◆ **DATASET EXCERPTS**:
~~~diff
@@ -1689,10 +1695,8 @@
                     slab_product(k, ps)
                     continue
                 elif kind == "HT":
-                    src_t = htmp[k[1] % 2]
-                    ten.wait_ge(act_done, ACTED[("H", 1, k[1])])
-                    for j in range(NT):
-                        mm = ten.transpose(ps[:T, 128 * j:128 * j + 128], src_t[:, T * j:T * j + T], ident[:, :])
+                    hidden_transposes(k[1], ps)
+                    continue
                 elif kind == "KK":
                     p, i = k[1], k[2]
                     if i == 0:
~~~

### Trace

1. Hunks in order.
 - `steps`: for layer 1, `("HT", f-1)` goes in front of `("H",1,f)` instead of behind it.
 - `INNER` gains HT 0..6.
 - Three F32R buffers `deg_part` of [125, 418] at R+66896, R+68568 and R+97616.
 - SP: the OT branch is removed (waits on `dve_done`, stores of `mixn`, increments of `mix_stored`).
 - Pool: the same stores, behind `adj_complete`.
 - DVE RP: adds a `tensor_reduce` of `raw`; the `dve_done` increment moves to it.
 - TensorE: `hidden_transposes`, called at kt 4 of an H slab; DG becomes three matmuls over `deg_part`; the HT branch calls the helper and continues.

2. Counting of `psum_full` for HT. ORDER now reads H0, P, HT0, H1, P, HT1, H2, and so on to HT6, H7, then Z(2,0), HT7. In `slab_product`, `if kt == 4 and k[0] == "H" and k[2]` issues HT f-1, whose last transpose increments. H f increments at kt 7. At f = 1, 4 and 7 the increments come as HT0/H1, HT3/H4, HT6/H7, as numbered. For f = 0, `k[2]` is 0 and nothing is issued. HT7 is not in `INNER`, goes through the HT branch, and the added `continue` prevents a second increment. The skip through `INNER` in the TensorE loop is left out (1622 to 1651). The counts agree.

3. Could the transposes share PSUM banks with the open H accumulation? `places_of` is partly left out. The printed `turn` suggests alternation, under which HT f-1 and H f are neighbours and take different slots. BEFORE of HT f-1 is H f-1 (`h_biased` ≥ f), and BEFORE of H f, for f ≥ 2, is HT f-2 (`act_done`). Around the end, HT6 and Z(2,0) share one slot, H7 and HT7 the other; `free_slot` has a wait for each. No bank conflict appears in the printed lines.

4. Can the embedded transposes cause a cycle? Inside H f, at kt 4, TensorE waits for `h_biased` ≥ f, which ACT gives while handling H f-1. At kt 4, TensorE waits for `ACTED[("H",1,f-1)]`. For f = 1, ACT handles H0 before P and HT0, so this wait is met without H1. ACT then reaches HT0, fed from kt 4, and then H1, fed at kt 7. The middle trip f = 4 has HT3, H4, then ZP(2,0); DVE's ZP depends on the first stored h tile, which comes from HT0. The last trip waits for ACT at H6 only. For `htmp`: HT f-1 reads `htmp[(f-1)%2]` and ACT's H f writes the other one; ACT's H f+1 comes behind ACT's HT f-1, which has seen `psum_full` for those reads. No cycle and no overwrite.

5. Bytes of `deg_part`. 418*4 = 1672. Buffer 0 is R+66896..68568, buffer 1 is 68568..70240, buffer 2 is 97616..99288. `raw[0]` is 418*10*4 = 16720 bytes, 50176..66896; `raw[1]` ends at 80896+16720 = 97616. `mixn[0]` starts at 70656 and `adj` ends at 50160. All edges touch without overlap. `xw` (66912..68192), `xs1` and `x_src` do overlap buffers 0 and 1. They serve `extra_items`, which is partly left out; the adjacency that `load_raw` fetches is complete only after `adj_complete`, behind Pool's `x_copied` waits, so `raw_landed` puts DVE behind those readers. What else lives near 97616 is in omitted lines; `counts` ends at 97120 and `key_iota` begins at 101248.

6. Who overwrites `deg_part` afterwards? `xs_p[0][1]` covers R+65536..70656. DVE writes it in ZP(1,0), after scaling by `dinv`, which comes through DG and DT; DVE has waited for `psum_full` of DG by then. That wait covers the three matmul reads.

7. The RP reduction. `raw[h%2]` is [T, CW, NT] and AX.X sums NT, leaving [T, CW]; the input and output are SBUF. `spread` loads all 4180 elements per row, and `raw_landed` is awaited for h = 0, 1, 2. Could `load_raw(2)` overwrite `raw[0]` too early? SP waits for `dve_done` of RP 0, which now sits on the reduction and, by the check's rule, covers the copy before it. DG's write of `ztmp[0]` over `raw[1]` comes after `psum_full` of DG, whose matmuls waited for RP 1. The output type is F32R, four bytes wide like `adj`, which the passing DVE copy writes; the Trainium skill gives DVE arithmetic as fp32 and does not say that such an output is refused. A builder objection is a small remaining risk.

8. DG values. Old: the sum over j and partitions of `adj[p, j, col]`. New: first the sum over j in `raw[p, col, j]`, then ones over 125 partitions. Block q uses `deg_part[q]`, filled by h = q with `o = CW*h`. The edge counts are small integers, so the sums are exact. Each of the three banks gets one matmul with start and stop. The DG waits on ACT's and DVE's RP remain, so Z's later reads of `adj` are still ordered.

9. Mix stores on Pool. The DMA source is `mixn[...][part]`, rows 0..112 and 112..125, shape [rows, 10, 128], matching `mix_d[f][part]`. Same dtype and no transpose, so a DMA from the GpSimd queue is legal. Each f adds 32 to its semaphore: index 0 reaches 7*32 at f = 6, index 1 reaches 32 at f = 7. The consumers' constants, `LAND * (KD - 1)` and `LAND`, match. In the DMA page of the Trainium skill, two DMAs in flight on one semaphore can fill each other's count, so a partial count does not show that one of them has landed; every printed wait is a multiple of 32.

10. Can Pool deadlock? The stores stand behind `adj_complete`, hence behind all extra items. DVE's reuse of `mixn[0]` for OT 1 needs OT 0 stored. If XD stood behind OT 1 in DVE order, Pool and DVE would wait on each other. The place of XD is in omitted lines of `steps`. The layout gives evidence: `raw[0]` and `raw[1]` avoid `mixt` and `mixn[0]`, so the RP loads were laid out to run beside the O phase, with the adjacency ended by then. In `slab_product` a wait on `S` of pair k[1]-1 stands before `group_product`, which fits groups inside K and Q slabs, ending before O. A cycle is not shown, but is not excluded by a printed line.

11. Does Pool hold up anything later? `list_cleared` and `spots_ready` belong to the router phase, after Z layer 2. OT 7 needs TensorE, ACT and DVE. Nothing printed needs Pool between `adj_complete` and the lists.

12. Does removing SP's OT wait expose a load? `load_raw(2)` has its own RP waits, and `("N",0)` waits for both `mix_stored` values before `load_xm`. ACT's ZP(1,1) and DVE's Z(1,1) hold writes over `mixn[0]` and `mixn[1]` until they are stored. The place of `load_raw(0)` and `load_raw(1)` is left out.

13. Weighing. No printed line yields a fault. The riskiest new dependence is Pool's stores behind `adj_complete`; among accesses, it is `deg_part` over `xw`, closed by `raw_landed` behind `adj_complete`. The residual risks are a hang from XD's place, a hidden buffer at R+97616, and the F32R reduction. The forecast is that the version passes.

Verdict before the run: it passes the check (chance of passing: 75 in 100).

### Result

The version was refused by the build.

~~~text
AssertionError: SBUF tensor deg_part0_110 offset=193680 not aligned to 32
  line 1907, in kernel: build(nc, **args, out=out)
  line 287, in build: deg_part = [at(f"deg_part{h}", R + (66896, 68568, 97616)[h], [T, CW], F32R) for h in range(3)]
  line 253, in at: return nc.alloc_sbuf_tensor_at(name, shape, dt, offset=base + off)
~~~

◆ **DIRECTIONS FOR THIS TASK**: All lines from the beginning of the entries through the line marked "3. Could the" are to be output exactly; nothing else belongs in the answer.

◆ **RESPONSE AREA**:
~~~diff
@@ -1689,10 +1695,8 @@
                     slab_product(k, ps)
                     continue
                 elif kind == "HT":
-                    src_t = htmp[k[1] % 2]
-                    ten.wait_ge(act_done, ACTED[("H", 1, k[1])])
-                    for j in range(NT):
-                        mm = ten.transpose(ps[:T, 128 * j:128 * j + 128], src_t[:, T * j:T * j + T], ident[:, :])
+                    hidden_transposes(k[1], ps)
+                    continue
                 elif kind == "KK":
                     p, i = k[1], k[2]
                     if i == 0:
~~~

### Trace

1. Hunks in order.
 - `steps`: for layer 1, `("HT", f-1)` goes in front of `("H",1,f)` instead of behind it.
 - `INNER` gains HT 0..6.
 - Three F32R buffers `deg_part` of [125, 418] at R+66896, R+68568 and R+97616.
 - SP: the OT branch is removed (waits on `dve_done`, stores of `mixn`, increments of `mix_stored`).
 - Pool: the same stores, behind `adj_complete`.
 - DVE RP: adds a `tensor_reduce` of `raw`; the `dve_done` increment moves to it.
 - TensorE: `hidden_transposes`, called at kt 4 of an H slab; DG becomes three matmuls over `deg_part`; the HT branch calls the helper and continues.

2. Counting of `psum_full` for HT. ORDER now reads H0, P, HT0, H1, P, HT1, H2, and so on to HT6, H7, then Z(2,0), HT7. In `slab_product`, `if kt == 4 and k[0] == "H" and k[2]` issues HT f-1, whose last transpose increments. H f increments at kt 7. At f = 1, 4 and 7 the increments come as HT0/H1, HT3/H4, HT6/H7, as numbered. For f = 0, `k[2]` is 0 and nothing is issued. HT7 is not in `INNER`, goes through the HT branch, and the added `continue` prevents a second increment. The skip through `INNER` in the TensorE loop is left out (1622 to 1651). The counts agree.

3. Could the transposes share PSUM banks with the open H accumulation? `places_of` is partly left out. The printed `turn` suggests alternation, under which HT f-1 and H f are neighbours and take different slots. BEFORE of HT f-1 is H f-1 (`h_biased` ≥ f), and BEFORE of H f, for f ≥ 2, is HT f-2 (`act_done`). Around the end, HT6 and Z(2,0) share one slot, H7 and HT7 the other; `free_slot` has a wait for each. No bank conflict appears in the printed lines.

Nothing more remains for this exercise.